¼maine movió afirmativamente la cabeza.

–Imagínense un momento la escena. –Powell comenzó a representar, transformando la sala en un escenario–. Yo pregunto, por ejemplo: «¿Me permite usted un examen TP?», y empiezo a recorrer la habitación. –Powell echó a caminar con lentitud, describiendo un círculo, inclinando la cabeza ante cada uno de los huéspedes–. Y todos me responden: «Sí… Claro… ¿Porqué no?… Ciertamente… Sí… Sí…». Y de pronto una pausa dramática. –Powell se detuvo ante Reich, tieso, aterrorizado–. «Usted, señor» –repitió–, «¿me permite usted examinarlo?»

Todos miraban, hipnotizados. Reich, con la cara roja, parecía traspasado por aquel índice acusador y aquella mirada ceñuda.

–Titubeos. Se le enciende la cara, luego se pone pálido y se oye la torturada negativa: «¡No!»… –El prefecto se dio vuelta y los envolvió a todos con un gesto electrizante–. Y en ese momento de emoción, ¡sabemos al fin quién es el asesino!

Casi eran suyos. Casi. Era algo audaz, novedoso, excitante: una exhibición repentina de ventanas ultravioletas que se abrían, a través de las ropas y las carnes, a las profundidades del alma… Pero los huéspedes de María Beaumont tenían la falsía en el alma…, el perjurio…, el adulterio. El Demonio. Y la vergüenza se convirtió en terror.

–¡No! –exclamó María.

Todos se incorporaron gritando:

–¡No! ¡No! ¡No!

–Un hermoso intento, Linc. Pero ahí tienes el resultado. Nunca averiguarás el motivo con estas hienas.

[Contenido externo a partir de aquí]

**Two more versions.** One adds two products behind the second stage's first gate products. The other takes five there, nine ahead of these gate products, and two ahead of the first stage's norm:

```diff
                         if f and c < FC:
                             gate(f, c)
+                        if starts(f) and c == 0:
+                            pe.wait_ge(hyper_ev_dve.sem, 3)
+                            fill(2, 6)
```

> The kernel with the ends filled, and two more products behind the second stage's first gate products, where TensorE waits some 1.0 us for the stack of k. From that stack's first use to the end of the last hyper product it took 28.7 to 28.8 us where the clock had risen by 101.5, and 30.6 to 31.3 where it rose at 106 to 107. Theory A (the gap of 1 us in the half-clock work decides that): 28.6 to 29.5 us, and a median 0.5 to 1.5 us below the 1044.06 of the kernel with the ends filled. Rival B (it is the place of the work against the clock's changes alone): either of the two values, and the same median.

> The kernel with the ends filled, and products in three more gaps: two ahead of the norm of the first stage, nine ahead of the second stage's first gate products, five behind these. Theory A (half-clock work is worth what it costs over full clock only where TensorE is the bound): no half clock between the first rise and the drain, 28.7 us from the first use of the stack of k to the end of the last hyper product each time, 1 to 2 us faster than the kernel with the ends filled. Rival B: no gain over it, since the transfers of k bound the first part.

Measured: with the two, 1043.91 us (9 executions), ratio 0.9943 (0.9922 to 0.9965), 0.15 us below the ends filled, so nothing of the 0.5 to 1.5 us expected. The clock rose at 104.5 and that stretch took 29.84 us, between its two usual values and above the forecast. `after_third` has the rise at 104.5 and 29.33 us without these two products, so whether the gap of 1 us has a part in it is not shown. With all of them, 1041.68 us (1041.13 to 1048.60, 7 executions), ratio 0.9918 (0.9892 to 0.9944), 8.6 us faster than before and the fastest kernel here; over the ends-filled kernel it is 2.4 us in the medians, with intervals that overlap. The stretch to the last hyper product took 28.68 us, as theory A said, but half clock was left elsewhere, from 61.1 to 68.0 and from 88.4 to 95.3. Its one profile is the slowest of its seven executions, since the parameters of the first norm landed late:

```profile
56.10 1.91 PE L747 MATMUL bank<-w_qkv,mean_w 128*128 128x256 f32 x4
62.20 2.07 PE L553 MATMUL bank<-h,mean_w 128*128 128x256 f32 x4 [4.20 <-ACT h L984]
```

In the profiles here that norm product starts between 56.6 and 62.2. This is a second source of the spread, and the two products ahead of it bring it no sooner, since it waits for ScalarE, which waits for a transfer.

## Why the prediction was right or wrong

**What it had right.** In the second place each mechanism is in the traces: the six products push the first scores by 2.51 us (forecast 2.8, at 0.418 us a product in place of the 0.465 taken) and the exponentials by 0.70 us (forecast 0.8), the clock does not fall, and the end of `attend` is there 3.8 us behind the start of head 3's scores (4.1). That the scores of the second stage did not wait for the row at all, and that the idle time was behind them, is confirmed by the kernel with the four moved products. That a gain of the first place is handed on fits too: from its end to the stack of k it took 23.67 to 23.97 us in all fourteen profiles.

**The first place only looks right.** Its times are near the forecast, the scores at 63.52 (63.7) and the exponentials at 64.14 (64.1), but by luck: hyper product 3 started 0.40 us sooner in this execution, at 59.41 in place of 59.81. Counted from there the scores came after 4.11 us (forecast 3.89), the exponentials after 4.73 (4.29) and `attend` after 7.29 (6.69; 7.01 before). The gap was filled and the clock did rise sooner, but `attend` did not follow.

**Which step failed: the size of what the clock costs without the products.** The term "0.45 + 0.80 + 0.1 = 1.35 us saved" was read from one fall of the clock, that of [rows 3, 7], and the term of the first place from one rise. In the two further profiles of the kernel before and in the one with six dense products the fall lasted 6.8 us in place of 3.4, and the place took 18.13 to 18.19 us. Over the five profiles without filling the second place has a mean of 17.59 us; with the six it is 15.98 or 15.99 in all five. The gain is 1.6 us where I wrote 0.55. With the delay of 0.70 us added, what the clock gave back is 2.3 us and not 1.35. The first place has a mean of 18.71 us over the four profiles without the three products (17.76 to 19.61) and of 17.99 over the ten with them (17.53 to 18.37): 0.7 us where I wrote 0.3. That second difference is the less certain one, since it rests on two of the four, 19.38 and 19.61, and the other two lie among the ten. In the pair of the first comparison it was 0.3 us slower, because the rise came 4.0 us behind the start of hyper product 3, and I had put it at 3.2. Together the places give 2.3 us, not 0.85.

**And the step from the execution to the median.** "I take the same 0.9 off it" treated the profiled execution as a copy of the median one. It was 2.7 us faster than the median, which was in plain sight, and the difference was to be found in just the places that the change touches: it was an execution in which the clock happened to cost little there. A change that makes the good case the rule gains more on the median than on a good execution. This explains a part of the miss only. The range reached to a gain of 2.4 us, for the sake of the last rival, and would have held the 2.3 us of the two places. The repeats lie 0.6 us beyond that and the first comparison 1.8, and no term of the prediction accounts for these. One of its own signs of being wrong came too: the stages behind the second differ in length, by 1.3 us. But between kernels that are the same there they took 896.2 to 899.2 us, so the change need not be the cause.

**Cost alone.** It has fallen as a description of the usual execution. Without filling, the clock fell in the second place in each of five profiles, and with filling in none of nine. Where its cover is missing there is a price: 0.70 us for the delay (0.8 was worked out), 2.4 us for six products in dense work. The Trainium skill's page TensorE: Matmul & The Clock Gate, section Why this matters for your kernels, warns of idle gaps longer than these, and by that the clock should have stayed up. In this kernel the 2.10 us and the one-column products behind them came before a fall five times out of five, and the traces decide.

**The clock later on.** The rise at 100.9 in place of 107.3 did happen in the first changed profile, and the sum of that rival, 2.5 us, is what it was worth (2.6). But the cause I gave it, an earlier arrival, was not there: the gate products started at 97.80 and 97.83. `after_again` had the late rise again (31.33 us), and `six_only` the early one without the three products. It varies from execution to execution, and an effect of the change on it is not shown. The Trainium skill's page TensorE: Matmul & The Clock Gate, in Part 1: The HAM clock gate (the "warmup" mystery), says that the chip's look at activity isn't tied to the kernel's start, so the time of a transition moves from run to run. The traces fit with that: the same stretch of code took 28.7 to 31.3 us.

Powell, aun derrotado, era encantador.

–Lo siento, señoras y señores, pero no puedo acusarlos. Sólo un tonto podría fiarse de un policía –suspiró–. Uno de mis asistentes grabará las palabras de aquellos que quieran declarar. El señor ¼maine se quedará con ustedes para aconsejarlos y protegerlos.

Powell miró tristemente a ¼maine:

–Y molestarme.

–No me destroces el corazón, Linc. Éste es el primer crimen triple A en setenta años. Tengo que cuidar mi carrera. Quizá me vuelva famoso.

–Yo también tengo que cuidar mi carrera, Jo. Si mi departamento no encuentra la solución, quizá me arruine.

–Entonces, que cada mirón se cuide a sí mismo.

–Vete al diablo –dijo Powell. Guiñó un ojo a Reich, y salió lentamente de la habitación.